Sausages might be a cookout essential, especially in states like Wisconsin with a long history of German immigration. But for many people, the term “sausage” brings to mind highly processed store-bought products loaded with additives, and meat with murky origins.
That’s exactly what butcher and cooking instructor Meredith Leigh wants to change. “In our culture, sausage has become this byproduct food,” she says.“But it’s this really beautiful, thrifty food that’s been just sort of bastardized by the food processing industry.” For Leigh, author of The Ethical Meat Handbook (New Society Publishers, 2015), sausages offer freedom. “For me, sausage has become a great way to use leftovers,” she says. While a sausage can simply consist of meat, fat, salt, and pepper, Leigh will throw in just about anything. “It’s this way of making your cooking more flexible. If I have a leftover sauce or dressing in my meal, it can become the flavor base for a sausage—the sky is the limit.”

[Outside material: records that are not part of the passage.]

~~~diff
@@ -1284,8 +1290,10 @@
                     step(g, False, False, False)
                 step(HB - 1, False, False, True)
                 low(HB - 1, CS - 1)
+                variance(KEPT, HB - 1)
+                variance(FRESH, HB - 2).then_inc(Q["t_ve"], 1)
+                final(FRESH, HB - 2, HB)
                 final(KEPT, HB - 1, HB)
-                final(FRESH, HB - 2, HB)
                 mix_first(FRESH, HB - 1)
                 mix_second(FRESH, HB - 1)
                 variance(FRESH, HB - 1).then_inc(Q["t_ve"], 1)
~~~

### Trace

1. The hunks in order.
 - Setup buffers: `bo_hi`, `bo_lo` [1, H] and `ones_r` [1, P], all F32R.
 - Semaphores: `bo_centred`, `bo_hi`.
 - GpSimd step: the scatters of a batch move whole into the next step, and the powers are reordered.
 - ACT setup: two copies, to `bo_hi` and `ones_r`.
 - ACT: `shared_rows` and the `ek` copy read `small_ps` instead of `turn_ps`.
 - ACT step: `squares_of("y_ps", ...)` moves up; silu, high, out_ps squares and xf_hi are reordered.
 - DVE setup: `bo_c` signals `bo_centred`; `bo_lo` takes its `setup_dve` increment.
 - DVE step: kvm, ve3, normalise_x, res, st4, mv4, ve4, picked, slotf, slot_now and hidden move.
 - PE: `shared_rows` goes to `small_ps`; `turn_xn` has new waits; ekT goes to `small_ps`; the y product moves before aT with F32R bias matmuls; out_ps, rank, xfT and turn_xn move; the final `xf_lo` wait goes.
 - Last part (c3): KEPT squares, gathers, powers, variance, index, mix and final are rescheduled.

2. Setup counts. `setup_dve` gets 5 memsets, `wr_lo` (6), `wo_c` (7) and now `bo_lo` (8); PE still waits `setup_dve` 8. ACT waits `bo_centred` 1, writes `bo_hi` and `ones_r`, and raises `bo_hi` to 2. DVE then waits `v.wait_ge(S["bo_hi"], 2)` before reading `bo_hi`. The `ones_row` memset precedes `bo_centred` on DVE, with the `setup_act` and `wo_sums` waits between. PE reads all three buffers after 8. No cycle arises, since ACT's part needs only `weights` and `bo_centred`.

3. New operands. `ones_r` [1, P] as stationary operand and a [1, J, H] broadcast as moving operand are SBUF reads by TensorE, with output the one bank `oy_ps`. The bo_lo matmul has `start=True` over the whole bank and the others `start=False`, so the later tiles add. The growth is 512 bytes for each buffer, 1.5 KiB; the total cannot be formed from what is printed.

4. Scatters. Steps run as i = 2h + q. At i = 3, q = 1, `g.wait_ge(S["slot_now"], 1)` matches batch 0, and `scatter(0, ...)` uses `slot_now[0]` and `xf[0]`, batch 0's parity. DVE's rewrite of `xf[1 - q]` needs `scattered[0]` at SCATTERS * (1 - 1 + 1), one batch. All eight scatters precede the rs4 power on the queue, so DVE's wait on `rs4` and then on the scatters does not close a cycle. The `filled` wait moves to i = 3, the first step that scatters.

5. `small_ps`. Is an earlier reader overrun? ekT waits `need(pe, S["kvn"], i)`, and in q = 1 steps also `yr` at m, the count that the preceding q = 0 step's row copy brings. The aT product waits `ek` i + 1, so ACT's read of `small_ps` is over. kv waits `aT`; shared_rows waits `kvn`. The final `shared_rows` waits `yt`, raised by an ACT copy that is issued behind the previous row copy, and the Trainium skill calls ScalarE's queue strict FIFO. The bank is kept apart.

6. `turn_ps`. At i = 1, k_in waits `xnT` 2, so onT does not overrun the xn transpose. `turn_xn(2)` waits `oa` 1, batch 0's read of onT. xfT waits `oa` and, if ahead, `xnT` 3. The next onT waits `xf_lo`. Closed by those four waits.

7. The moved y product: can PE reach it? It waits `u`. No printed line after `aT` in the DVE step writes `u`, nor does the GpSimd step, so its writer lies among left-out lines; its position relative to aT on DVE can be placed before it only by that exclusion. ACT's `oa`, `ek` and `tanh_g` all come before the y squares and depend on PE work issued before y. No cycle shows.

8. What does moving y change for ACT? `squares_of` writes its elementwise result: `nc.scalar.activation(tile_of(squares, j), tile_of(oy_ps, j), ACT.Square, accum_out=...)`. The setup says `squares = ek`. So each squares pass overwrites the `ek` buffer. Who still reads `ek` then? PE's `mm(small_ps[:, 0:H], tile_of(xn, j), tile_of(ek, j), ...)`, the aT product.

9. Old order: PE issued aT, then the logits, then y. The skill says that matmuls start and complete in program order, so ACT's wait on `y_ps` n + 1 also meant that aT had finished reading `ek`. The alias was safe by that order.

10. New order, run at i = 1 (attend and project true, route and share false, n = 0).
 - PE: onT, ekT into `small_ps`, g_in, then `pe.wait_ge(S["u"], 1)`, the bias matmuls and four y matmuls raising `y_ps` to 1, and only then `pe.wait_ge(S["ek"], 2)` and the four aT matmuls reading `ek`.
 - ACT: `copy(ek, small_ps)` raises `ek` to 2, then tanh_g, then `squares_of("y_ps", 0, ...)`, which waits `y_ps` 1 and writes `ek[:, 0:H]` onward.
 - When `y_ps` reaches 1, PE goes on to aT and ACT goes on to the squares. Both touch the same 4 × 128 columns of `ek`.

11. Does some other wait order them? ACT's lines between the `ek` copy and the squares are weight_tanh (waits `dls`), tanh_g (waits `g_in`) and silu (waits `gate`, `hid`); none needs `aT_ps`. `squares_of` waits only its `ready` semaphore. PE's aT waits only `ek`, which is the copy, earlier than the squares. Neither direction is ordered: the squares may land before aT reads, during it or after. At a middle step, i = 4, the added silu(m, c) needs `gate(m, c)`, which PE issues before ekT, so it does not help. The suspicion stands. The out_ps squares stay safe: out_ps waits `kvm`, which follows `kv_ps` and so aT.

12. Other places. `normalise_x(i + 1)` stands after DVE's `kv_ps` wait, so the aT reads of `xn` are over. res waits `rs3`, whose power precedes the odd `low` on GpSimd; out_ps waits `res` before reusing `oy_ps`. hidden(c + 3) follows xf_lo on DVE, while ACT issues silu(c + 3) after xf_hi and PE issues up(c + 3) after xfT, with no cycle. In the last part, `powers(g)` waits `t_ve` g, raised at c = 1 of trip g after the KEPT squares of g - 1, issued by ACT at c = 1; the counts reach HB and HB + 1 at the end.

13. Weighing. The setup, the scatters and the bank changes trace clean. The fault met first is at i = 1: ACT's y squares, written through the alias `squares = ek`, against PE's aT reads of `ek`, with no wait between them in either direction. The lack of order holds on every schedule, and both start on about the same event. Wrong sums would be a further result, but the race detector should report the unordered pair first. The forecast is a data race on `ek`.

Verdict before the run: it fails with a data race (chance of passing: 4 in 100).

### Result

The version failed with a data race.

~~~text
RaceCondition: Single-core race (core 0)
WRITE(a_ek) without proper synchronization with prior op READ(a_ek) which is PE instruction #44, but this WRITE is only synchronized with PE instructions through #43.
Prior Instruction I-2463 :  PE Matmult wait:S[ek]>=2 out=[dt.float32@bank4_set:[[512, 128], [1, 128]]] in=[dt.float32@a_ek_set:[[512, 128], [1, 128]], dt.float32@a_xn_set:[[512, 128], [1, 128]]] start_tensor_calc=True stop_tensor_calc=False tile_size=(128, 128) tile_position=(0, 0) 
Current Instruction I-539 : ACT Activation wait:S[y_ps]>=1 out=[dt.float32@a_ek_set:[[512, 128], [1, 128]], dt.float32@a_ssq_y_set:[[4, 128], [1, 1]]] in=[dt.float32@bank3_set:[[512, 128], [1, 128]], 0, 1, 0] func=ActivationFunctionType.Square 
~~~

That’s part of the reason you can find varieties of sausage the world over, with distinct traditions, styles, and preferences springing up in cultures across the globe. But despite a level of universality, Leigh says that we’ve become disconnected from our food, where it comes from, how it’s made, and who made it. That’s part of the reason she encourages and teaches people to make sausage at home, ideally grinding their own meat. “A lot of sausages you’re going to buy have a lot of unnecessary additives to make them more shippable, give them a certain color, or more shelf stable, etc.,” Leigh says. “The goal for me is to deal with these things at the home scale and with pure ingredients.”
So yes, you can buy a six-pack of obscurely sourced sausages at the nearest chain grocery, cook them up and throw them in a pasta or salad, and call it a day. But know that there are alternatives, from links made by your local butcher or farm store and the ethically sourced, vegetable-laden links by Seemore Meats & Veggies to signing up for a class with Leigh to learn how to craft your own.
The best part about sausages is that their adaptability invites ingenuity, allowing for a diverse enough range of flavors to never grow boring. But because they’re driven by ground meat, sausage can also be one of the most ethical ways to consume it. Butcher Erika Nakamura argues that ground meat is “the most sustainable” form of meat. “When you go shopping for chops or steaks, it’s very specific,” says Nakamura, co-founder of the small-batch sausage company, J&E SmallGoods. “There are certain cuts that are much more coveted than others, and then there’s the trim, or things that fall to the wayside. Many times, that becomes waste.” When you make sausage, you’re able to save parts of the animal that would otherwise be tossed. “That really is the spirit of sausage,” she says.
Maybe that’s part of the reason so many people have a warped image of sausage in their minds. It’s like the mystery meat we recoiled from in our school cafeteria’s meatloaf, and hey, you know it’s encased in animal intestine, right? But when we make the effort to understand where the ingredients come from, to build a greater appreciation for the hands that brought it to our plates, to seek out farmers and butchers who we can trust instead of relying on vertically-integrated middlemen and corporate overlords … well then maybe we can convince our cringing friends to give sausage its due.
1. BEET SAUSAGE + FETA
Fourth-generation butcher Cara Nicoletti wants people to eat less meat. Her new company, Seemore Meats & Veggies, produces four kinds of sausages that are up to 35 percent vegetables. One of them, La DolceBeet-A, is a pork-based link modeled after sweet finocchiona, a dry Italian sausage that relies on fennel. There’s a grain bowl recipe with crumbled feta on the package, but Nicoletti pictures grilled slices of the bright red links on a cheese board with everything from Brie to a strong hard cheese. Start with feta, a light and salty cheese with a low fat content, to balance out the sausage’s heft and boldness.
2. BEEFY LOVEAGE SAUSAGE + SARVECCHIO
In her online and in-person butchery classes and through her books, Meredith Leigh teaches people how to make sausages at home. One of her recipes uses beef with lacto-fermented lovage stems and red wine. She suggests pairing the homemade sausage with SarVecchio, a nutty and semi-sweet parmesan-style cheese from Wisconsin. “[It’s] something that’s really sharp and dry that’s not going to overwhelm you, but that’s going to cut through the intensity of the sausage,” she says.
3. LAMB MERGUEZ + GRILLED HALLOUMI
Smoky and spicy, merguez is popular in parts of North Africa and the Middle East. At J&E SmallGoods, which she co-owns with her wife, Jocelyn Guest, Erika Nakamura makes it with ground lamb, fresh parsley, and oregano, along with Manzanilla dry sherry. She pairs the sausage with halloumi, a soft cheese that hails from Greece and Cyprus with a high melting point. “Halloumi—especially once its grilled or pan-fried—has a golden brown, delicious edge,” she says. “Unlike other hot cheeses, you’re not losing the integrity of the cheese.”